*TASK ITEM*:
Begin at the line containing "The program has" and end at the final line of the entries. Please reproduce those lines exactly.

[Records drawn from a dataset]
Content starts

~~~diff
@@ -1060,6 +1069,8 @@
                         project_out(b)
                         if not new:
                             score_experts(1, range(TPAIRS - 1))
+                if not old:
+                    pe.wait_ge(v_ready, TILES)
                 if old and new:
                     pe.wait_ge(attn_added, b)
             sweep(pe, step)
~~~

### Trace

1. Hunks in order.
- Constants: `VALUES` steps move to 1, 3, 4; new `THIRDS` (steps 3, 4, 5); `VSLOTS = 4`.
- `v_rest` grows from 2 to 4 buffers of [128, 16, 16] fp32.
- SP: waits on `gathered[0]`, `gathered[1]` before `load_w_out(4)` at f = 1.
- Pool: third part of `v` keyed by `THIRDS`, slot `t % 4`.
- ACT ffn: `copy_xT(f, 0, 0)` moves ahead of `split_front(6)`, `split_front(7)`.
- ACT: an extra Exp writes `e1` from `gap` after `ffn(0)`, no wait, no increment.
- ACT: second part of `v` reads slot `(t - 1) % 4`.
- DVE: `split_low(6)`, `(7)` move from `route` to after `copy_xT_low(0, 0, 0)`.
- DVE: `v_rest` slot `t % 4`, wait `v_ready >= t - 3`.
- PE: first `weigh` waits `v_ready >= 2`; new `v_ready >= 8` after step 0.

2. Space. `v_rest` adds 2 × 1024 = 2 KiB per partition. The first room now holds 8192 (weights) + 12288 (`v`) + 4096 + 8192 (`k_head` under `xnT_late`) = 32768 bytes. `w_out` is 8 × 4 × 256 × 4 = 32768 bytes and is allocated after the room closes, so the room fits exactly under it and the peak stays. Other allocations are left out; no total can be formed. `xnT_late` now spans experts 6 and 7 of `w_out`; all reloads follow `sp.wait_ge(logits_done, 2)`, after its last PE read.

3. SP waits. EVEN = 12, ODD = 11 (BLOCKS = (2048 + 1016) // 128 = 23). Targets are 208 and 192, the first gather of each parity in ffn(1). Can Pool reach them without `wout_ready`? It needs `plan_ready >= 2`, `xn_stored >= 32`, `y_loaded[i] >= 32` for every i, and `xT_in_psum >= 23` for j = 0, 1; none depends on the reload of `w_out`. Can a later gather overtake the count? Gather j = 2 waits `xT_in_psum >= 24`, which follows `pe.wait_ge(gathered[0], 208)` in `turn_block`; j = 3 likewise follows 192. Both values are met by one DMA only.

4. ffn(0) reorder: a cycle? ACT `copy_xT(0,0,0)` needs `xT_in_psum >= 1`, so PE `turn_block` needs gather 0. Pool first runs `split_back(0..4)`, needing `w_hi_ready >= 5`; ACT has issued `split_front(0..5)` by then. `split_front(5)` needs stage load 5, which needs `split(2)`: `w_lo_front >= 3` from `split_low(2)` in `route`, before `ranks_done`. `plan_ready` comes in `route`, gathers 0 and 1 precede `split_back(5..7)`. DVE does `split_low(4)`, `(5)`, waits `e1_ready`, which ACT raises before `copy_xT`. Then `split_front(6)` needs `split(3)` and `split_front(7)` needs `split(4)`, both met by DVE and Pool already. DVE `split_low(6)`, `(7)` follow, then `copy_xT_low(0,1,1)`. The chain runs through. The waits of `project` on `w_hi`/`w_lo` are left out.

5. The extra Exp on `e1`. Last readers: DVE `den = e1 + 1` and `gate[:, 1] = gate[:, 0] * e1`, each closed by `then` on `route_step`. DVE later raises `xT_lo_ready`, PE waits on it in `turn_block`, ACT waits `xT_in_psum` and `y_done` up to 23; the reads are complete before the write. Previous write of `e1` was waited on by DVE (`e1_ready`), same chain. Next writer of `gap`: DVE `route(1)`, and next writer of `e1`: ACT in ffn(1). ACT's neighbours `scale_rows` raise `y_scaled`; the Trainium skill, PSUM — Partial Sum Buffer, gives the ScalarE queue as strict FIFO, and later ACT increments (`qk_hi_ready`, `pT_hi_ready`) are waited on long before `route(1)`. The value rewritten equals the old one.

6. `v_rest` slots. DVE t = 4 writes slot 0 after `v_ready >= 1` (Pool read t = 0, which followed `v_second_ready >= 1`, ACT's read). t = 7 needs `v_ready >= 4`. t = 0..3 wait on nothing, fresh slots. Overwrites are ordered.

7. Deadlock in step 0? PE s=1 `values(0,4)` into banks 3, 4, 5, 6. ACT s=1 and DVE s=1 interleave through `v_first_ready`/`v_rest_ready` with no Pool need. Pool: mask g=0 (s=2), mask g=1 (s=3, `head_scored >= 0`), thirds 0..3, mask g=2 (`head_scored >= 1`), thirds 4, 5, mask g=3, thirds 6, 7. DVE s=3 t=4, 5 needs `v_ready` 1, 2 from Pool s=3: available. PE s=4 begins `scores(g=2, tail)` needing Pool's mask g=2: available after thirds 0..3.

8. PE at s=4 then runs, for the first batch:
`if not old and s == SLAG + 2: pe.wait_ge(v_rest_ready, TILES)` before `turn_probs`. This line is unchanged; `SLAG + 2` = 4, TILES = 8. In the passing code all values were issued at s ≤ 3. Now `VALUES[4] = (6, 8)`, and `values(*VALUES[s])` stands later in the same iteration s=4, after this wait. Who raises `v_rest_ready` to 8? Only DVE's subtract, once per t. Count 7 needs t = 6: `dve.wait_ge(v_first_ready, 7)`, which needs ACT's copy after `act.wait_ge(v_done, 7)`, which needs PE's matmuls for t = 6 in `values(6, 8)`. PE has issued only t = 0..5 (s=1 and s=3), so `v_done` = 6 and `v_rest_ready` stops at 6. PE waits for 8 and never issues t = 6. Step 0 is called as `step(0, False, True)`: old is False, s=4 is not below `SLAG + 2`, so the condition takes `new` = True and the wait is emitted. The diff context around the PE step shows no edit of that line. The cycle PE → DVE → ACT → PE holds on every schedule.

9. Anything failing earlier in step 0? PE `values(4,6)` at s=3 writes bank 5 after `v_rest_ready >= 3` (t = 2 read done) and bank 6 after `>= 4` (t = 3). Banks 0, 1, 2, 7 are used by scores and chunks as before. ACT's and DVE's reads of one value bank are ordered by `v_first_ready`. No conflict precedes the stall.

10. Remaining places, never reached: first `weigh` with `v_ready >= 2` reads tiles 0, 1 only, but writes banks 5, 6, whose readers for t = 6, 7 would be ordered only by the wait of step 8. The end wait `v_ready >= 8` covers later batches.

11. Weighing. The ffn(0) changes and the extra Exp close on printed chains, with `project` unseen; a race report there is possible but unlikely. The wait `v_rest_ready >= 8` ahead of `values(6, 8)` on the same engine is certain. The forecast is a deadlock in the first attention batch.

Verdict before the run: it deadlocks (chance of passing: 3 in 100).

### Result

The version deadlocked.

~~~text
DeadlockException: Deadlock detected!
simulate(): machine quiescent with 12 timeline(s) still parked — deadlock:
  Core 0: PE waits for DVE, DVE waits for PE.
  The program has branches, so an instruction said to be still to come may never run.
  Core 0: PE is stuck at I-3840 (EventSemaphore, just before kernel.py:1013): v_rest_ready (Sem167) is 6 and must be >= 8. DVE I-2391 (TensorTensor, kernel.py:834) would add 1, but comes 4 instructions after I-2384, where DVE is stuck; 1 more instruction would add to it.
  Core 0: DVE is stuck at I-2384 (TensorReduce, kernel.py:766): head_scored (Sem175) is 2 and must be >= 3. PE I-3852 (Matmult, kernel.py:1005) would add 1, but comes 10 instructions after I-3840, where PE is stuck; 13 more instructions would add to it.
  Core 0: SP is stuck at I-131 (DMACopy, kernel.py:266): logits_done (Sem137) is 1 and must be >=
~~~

Content ends

*RESPONSE*:
  The program has branches, so an instruction said to be still to come may never run.
  Core 0: PE is stuck at I-3840 (EventSemaphore, just before kernel.py:1013): v_rest_ready (Sem167) is 6 and must be >= 8. DVE I-2391 (TensorTensor, kernel.py:834) would add 1, but comes 4 instructions after I-2384, where DVE is stuck; 1 more instruction would add to it.
  Core 0: DVE is stuck at I-2384 (TensorReduce, kernel.py:766): head_scored (Sem175) is 2 and must be >= 3. PE I-3852 (Matmult, kernel.py:1005) would add 1, but comes 10 instructions after I-3840, where PE is stuck; 13 more instructions would add to it.
  Core 0: SP is stuck at I-131 (DMACopy, kernel.py:266): logits_done (Sem137) is 1 and must be >=
~~~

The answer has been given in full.